Dans un an, Emmanuel Macron achèvera son second mandat présidentiel. Une transition qui pose la question du visage qui émergera pour porter le pouvoir exécutif en 2027. Une interrogation que Libération soulève dans son éditorial signé par Mathieu Lindon, alors que la scène politique française se prépare déjà à cette échéance.
Ce qu'il faut retenir
- Emmanuel Macron quittera l'Élysée en 2027 après deux mandats consécutifs
- Son départ ouvre une période de recomposition du paysage politique français
- Plusieurs figures politiques sont déjà positionnées pour lui succéder
- Les élections présidentielles de 2027 s'annoncent comme un scrutin décisif
Un mandat marqué par des réformes et des tensions
Depuis 2022, Emmanuel Macron a mené une politique économique et sociale marquée par des réformes controversées. Entre les mouvements sociaux contre la réforme des retraites en 2023 et les débats sur le pouvoir d'achat, son second quinquennat a été rythmé par des défis majeurs. Son départ en 2027 laisse une France profondément polarisée, où les clivages politiques semblent plus marqués que jamais. « Le pays sortira fracturé de ces années de mandat », analyse Mathieu Lindon dans Libération.
Qui pourrait incarner la continuité ou la rupture ?
Plusieurs noms circulent déjà pour lui succéder. Du côté de la majorité présidentielle, l'hypothèse d'une candidature de l'actuel Premier ministre, Gabriel Attal, est régulièrement évoquée. À gauche, des figures comme Olivier Faure ou Jean-Luc Mélenchon pourraient tenter de capitaliser sur les mécontentements sociaux. À droite, Éric Zemmour et Valérie Pécresse restent des prétendants sérieux, même si leurs scores électoraux passés laissent planer des doutes sur leur capacité à fédérer. Enfin, la possibilité d'une candidature d'un outsider, comme l'entrepreneur Bernard Arnault ou le maire de Marseille Benoît Payan, n'est pas exclue, bien que peu probable.

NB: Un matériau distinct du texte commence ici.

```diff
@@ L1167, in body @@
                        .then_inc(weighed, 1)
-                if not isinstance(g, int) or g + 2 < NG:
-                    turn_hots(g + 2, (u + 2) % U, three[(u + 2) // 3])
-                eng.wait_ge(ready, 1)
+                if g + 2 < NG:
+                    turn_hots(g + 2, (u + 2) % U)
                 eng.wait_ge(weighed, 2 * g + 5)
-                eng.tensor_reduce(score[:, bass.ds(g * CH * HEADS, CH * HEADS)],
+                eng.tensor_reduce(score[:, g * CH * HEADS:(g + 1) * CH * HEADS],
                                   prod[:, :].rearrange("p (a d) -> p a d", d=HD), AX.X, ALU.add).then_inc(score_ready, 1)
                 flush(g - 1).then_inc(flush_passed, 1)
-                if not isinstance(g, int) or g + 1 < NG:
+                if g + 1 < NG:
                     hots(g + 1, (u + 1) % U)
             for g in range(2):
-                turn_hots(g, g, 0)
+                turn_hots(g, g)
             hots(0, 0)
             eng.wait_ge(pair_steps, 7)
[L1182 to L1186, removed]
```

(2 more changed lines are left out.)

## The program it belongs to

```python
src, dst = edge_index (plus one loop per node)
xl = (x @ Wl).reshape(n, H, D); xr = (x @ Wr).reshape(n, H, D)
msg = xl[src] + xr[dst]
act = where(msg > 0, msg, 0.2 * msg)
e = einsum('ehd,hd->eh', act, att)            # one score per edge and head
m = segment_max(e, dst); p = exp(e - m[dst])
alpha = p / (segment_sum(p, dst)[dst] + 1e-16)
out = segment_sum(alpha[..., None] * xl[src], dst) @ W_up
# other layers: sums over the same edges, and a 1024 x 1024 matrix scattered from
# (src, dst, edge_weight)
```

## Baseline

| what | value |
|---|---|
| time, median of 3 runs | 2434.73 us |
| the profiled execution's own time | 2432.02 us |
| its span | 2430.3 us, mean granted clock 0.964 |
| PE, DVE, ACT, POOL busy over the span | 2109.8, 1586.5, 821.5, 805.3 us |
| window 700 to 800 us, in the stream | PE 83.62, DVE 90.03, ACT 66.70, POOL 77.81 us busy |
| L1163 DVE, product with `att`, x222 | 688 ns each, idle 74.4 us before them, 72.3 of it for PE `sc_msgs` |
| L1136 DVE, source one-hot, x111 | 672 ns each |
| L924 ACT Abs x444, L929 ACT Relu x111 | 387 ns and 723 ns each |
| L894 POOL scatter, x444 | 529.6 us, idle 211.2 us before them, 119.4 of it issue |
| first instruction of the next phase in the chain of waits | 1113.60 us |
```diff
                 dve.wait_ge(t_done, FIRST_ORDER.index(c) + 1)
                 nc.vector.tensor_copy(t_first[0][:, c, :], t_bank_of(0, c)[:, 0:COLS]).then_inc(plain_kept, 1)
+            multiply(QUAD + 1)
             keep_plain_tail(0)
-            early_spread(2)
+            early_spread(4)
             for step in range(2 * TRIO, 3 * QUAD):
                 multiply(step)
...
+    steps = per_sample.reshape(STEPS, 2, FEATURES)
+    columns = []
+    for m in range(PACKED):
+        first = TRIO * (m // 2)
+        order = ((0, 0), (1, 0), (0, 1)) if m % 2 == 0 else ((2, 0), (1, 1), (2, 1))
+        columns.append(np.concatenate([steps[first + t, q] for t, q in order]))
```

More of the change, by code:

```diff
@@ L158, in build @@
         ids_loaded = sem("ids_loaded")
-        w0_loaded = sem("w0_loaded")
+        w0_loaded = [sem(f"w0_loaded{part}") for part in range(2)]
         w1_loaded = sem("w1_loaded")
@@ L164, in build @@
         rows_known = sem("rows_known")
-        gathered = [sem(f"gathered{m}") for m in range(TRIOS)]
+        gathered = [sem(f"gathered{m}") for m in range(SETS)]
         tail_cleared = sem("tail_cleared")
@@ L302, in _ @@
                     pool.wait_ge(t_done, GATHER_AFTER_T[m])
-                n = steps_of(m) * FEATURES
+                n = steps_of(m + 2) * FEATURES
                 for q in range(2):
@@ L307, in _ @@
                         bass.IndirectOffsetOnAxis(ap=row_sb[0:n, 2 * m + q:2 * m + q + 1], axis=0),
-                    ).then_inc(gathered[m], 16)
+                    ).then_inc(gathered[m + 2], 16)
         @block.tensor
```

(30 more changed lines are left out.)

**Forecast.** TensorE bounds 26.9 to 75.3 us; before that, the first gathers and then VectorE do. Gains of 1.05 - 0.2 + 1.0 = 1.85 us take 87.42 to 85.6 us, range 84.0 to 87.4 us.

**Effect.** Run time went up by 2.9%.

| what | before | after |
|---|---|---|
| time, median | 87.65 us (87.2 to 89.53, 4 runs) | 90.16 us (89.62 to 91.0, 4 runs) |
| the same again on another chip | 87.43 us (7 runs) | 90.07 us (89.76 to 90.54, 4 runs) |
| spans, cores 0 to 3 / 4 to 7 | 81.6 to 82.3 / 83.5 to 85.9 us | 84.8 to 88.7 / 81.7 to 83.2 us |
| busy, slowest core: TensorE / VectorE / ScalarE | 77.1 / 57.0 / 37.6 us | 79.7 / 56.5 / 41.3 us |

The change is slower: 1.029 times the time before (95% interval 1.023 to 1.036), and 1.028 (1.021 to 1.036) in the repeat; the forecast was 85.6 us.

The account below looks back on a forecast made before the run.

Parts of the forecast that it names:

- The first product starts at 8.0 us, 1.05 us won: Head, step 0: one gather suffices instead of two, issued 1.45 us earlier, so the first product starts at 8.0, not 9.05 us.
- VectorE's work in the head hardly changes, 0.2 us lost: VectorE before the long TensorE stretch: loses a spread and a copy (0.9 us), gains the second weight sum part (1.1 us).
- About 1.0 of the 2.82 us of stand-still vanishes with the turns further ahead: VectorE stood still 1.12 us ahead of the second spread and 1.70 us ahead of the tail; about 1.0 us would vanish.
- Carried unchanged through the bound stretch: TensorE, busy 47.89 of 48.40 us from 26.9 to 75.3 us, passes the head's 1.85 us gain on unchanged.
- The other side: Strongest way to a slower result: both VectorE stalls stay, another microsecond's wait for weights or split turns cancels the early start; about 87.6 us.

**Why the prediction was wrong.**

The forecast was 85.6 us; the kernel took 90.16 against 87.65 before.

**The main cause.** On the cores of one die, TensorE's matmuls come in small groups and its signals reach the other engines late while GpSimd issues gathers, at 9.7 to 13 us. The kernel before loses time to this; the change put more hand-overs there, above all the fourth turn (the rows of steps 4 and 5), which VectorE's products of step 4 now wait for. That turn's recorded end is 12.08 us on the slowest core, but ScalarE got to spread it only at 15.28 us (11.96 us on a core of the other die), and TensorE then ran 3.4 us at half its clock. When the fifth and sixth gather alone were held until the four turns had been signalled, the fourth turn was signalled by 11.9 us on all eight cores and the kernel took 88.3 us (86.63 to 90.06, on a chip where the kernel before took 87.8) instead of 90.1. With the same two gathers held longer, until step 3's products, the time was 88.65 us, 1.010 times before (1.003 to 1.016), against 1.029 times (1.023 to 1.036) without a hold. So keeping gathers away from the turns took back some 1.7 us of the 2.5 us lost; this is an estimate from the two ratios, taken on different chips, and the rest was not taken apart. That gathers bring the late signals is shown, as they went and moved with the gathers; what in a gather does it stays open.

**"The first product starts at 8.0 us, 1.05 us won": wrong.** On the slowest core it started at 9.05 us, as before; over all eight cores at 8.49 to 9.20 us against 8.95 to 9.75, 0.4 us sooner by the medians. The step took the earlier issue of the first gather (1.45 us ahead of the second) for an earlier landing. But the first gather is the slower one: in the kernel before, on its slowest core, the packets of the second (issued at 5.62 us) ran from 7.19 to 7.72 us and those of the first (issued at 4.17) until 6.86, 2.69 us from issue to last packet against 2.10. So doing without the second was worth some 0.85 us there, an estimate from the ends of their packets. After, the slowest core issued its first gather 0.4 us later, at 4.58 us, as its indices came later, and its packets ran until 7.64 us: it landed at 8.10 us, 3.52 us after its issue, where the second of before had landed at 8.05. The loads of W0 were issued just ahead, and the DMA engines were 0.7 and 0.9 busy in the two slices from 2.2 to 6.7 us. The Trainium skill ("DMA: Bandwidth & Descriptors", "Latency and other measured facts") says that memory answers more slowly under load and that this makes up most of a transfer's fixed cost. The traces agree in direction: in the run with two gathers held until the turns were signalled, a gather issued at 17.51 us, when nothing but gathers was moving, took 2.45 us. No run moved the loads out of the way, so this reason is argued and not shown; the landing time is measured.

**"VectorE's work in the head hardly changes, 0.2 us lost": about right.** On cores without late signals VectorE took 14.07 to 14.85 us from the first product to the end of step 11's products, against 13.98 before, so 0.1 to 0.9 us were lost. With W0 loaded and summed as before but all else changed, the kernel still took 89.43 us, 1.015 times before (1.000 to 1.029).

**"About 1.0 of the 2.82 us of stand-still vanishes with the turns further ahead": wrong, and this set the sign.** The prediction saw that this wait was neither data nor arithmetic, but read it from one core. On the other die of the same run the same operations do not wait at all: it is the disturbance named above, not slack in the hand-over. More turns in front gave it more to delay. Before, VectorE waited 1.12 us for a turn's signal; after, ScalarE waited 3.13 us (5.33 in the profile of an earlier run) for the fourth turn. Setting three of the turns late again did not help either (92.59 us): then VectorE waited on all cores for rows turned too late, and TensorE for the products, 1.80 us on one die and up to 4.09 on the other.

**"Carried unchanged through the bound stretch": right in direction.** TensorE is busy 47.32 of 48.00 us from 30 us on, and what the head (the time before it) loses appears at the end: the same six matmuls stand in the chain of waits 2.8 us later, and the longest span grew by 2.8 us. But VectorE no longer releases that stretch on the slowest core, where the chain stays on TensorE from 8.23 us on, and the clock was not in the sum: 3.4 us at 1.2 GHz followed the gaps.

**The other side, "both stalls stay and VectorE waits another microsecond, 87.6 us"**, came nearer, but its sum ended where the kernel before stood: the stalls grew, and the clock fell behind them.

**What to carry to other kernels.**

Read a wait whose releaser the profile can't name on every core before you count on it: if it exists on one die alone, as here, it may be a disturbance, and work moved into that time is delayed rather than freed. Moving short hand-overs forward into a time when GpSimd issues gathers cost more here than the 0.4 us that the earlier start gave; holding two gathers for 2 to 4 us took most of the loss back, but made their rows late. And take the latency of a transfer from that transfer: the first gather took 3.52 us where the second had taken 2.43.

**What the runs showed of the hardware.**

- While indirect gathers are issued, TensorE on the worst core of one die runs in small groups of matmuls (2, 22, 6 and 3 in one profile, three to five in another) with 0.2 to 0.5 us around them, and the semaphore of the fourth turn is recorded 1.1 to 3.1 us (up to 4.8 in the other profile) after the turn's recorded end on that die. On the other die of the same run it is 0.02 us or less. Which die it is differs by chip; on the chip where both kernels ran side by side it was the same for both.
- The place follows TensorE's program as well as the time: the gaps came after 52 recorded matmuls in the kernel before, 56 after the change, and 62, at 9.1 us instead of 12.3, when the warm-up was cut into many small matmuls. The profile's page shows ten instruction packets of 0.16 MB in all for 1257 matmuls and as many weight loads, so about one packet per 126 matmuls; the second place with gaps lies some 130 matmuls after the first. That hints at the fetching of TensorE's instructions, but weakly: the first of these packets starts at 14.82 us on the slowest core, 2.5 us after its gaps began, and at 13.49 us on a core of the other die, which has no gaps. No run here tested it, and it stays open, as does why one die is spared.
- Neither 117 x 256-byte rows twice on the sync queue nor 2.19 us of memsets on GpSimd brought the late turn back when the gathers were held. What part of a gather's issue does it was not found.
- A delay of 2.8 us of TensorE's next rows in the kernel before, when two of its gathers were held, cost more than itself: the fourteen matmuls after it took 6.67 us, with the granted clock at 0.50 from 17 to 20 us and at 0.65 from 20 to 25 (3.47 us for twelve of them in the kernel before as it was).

— Certains observateurs estiment que le successeur de Macron pourrait émerger d'une primaire ouverte, plutôt que d'une désignation interne à un parti —
Les enjeux d'une élection présidentielle sans Macron
L'élection de 2027 s'annonce comme un scrutin historique, dans la mesure où elle se déroulera sans la présence d'Emmanuel Macron, une première sous la Ve République pour un président sortant après deux mandats. Cette situation pourrait favoriser l'émergence de nouvelles dynamiques électorales. Les partis traditionnels, affaiblis par des années de divisions, devront se réinventer pour séduire un électorat en quête de renouvellement. « Les Français pourraient chercher une figure apaisante, mais aussi une personnalité capable de porter des projets ambitieux », souligne un analyste politique interrogé par Libération.
Dans ce contexte, le rôle des médias et des sondages sera crucial pour façonner les attentes des électeurs. Reste à voir si un consensus pourra se dégager, ou si les divisions continueront de structurer le paysage politique français.
Pour se présenter à l'élection présidentielle en France, il faut être âgé d'au moins 18 ans, être de nationalité française, jouir de ses droits civils et politiques, et recueillir au moins 500 parrainages d'élus parmi les parlementaires, maires, conseillers régionaux, conseillers départementaux, conseillers à l'Assemblée des Français de l'étranger ou membres du Parlement européen. Ces parrainages doivent provenir d'au moins 30 départements ou collectivités d'outre-mer différents, sans que plus de 10 % ne proviennent d'un même département.